Des opérations plus nombreuses, plus intenses et plus longues
En résumé, « ces opérations sont plus nombreuses, plus intenses et plus longues. Elles mobilisent donc davantage nos capacités maritimes ». De 183 jours de présence des forces en Méditerranée en 2012 on était passé à 533 jours en 2013, et 577 jours en 2015. Depuis 2015, on constate un pic d’activité sous l’effet, d’une part, d’une augmentation des zones où la présence de la marine est requise et, d’autre part, de l’élargissement du spectre des missions menées : participation du groupe aéronaval à l’opération Chammal ; missions ISR en Méditerranée centrale et orientale ; participation aux opérations de gestion de la crise migratoire ; relève de l’opération Daman, au Liban. « Au total, en 2015, 26 % des jours de mer des unités de la force d’action navale, 54 % des jours de mer des SNA et 23 % des heures de vol des aéronefs de la flotte ont été réalisés en Méditerranée ».
Quant aux actions « diplomatiques » ou relations entretenues avec les marines riveraines, on parle d’actions de coopération et d’actions de formation qui sont diverses et multiples suivant les pays.
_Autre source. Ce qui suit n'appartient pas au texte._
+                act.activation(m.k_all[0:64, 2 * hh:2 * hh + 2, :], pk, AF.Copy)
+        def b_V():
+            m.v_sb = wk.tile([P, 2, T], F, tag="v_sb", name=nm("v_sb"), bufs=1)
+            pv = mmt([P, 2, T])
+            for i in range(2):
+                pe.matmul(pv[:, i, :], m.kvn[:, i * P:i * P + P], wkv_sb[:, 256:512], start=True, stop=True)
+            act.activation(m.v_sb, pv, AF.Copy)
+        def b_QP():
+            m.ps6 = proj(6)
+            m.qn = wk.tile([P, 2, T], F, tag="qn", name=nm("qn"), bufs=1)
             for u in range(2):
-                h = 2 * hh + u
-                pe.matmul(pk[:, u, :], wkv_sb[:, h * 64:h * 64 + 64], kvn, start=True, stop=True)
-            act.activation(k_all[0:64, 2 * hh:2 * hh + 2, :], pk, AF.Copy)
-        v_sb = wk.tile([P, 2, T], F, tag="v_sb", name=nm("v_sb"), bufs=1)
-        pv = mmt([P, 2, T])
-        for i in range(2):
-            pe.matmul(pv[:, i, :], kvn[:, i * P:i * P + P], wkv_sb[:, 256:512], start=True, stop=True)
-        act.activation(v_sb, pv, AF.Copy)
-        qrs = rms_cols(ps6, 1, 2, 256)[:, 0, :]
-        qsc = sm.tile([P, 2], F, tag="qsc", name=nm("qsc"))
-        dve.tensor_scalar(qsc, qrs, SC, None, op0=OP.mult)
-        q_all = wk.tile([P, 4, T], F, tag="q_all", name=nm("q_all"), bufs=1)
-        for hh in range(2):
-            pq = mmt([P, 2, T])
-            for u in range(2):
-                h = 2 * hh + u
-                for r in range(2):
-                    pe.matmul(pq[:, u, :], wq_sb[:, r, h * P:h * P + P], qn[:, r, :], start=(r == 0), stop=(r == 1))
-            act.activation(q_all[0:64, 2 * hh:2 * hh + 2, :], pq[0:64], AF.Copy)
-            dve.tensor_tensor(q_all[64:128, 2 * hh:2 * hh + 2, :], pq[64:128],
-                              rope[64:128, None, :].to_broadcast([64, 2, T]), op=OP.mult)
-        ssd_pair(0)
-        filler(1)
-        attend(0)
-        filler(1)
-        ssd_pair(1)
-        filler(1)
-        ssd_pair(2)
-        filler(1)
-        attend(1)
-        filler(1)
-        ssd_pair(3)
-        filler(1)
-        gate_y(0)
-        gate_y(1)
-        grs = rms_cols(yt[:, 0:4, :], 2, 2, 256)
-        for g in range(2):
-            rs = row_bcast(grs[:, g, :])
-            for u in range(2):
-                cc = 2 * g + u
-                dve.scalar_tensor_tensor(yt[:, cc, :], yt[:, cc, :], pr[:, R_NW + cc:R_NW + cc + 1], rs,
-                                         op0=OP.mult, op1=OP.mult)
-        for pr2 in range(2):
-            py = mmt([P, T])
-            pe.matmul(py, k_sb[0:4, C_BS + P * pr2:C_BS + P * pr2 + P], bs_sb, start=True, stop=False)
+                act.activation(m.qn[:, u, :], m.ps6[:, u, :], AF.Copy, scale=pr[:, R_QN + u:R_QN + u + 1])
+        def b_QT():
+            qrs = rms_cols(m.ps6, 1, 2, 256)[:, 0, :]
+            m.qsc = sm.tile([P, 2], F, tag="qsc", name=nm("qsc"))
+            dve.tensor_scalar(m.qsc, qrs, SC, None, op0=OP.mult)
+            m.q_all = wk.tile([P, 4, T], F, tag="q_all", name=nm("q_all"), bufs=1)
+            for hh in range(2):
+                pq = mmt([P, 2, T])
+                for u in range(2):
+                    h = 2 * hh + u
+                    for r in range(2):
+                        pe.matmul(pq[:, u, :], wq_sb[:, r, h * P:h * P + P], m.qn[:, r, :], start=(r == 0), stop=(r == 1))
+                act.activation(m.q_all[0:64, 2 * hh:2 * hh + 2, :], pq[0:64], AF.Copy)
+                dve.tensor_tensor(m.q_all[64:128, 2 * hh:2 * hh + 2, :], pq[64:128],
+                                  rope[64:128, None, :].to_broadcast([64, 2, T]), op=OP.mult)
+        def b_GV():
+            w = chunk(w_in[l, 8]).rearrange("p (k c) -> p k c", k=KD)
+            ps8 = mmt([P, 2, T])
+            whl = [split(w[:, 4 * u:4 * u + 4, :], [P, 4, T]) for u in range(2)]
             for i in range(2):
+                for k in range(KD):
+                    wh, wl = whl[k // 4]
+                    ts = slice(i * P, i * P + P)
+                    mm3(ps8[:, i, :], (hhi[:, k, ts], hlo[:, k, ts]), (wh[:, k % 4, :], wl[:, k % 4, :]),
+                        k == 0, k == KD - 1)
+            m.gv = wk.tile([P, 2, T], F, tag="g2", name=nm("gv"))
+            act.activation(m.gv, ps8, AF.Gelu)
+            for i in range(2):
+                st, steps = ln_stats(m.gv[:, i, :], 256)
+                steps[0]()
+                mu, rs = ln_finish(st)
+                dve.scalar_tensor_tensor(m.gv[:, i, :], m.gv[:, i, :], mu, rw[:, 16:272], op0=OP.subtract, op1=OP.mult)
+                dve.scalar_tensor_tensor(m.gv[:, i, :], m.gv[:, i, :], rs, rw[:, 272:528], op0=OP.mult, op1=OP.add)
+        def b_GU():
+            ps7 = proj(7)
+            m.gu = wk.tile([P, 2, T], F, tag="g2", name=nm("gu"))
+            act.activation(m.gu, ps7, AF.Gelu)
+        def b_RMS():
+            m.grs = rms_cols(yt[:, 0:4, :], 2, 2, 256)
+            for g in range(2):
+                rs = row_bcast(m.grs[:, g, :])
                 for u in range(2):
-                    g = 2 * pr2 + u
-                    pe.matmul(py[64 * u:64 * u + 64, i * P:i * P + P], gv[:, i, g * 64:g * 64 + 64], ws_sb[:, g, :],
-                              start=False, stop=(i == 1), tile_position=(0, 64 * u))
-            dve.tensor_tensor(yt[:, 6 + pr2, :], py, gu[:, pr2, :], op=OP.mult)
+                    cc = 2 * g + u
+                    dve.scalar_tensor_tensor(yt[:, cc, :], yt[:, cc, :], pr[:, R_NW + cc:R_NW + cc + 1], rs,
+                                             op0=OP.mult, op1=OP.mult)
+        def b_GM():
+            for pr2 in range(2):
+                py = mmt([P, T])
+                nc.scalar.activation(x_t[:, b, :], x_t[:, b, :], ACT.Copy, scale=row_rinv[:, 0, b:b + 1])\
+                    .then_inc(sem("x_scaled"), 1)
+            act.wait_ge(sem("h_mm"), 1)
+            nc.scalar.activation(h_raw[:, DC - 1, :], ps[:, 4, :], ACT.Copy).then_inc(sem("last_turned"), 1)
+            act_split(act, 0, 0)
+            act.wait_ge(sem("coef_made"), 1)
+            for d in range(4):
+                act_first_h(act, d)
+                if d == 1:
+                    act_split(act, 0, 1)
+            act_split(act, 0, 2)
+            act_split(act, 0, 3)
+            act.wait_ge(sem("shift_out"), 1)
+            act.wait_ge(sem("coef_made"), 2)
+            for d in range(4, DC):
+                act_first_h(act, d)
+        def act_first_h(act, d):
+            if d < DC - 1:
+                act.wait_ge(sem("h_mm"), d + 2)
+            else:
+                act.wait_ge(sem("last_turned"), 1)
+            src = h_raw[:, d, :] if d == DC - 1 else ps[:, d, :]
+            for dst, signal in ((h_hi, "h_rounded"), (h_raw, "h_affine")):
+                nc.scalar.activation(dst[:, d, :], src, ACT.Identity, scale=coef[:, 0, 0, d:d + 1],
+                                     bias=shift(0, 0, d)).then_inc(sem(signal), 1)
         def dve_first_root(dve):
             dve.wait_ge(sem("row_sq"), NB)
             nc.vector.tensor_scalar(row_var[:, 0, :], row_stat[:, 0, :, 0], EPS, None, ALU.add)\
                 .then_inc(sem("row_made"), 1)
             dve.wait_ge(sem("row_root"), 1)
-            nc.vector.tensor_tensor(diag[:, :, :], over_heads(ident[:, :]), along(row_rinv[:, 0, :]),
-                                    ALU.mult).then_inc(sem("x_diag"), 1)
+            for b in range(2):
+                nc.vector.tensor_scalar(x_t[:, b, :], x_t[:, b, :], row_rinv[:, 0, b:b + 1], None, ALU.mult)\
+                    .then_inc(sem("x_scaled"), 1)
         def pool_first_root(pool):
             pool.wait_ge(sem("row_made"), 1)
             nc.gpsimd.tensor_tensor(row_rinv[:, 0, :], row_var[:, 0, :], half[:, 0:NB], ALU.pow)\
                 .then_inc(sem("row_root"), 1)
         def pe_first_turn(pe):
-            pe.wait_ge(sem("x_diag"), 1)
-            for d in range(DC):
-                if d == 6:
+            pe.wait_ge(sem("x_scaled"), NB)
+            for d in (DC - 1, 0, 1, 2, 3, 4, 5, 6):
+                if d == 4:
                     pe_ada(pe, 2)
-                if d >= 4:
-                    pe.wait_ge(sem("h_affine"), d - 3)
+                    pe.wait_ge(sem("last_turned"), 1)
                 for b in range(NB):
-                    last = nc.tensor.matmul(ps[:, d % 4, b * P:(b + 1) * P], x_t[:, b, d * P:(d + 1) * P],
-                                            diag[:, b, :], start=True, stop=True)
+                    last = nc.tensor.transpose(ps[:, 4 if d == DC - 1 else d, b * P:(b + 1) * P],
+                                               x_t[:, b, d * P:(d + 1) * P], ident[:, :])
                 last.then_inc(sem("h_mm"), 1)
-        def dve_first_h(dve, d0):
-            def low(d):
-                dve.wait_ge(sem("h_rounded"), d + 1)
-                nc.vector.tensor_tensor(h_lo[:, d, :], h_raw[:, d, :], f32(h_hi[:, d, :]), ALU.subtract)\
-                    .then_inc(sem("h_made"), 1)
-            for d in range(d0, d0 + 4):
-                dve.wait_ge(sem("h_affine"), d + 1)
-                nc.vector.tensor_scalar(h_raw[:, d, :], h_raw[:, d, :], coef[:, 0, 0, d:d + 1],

Enfin, pour ce qui est de l’action « indispensable » de la marine en matière de soutien aux exportations (SOUTEX), saluée comme « remarquable » par les industriels, elle ne doit pas, insistent les parlementaires, se faire au détriment « des capacités opérationnelles de notre marine ». « Dans ce domaine comme dans celui de la formation, il existe un équilibre à préserver. Il ne faut pas « sacrifier » la capacité opérationnelle de notre marine sur l’autel des exportations, en réduisant ou en reportant les livraisons qui lui sont destinées pour satisfaire une demande étrangère. C’est un point très important et il convient d’être très attentif à ce sujet ».
En conclusion, si notre marine est la seule marine européenne « mùlti-missions » à être « réellement présente et crédible en Méditerranée », il apparaît donc nécessaire « de maintenir et même de renforcer ses capacités » insistent les rapporteurs qui citent en ultime clin d’œil le président américain, Theodore Roosevelt : « Une marine puissante ne constitue pas une provocation à la guerre. Elle représente la meilleure garantie pour la paix ». Une maxime qui vaut pour la marine comme pour toutes les autres armes. ■
* Rapport d’information n°4451 sur le rôle de la marine nationale en Méditerranée Commission de la Défense - Jean-David Ciot et Alain Marleix – Février 2017
Importance de la Méditerranée en termes économiques et stratégiques
Alors qu’elle ne représente qu’1 % de la surface des mers du globe, la Méditerranée concentre 25 % du trafic maritime global, dont 30 % du trafic pétrolier mondial. Le canal de Suez est un vecteur-clé d’approvisionnement en hydrocarbures de l’Europe, mais également du continent américain, via le détroit de Gibraltar. Au total, ce sont près de 2 000 navires de toutes sortes qui, quotidiennement, sont présents à la mer ou dans un port méditerranéen.
La route qui traverse l’océan Indien puis la mer Rouge pour arriver en Méditerranée constitue la voie principale qui relie l’Asie à l’Europe, notamment pour ce qui concerne le trafic de marchandises.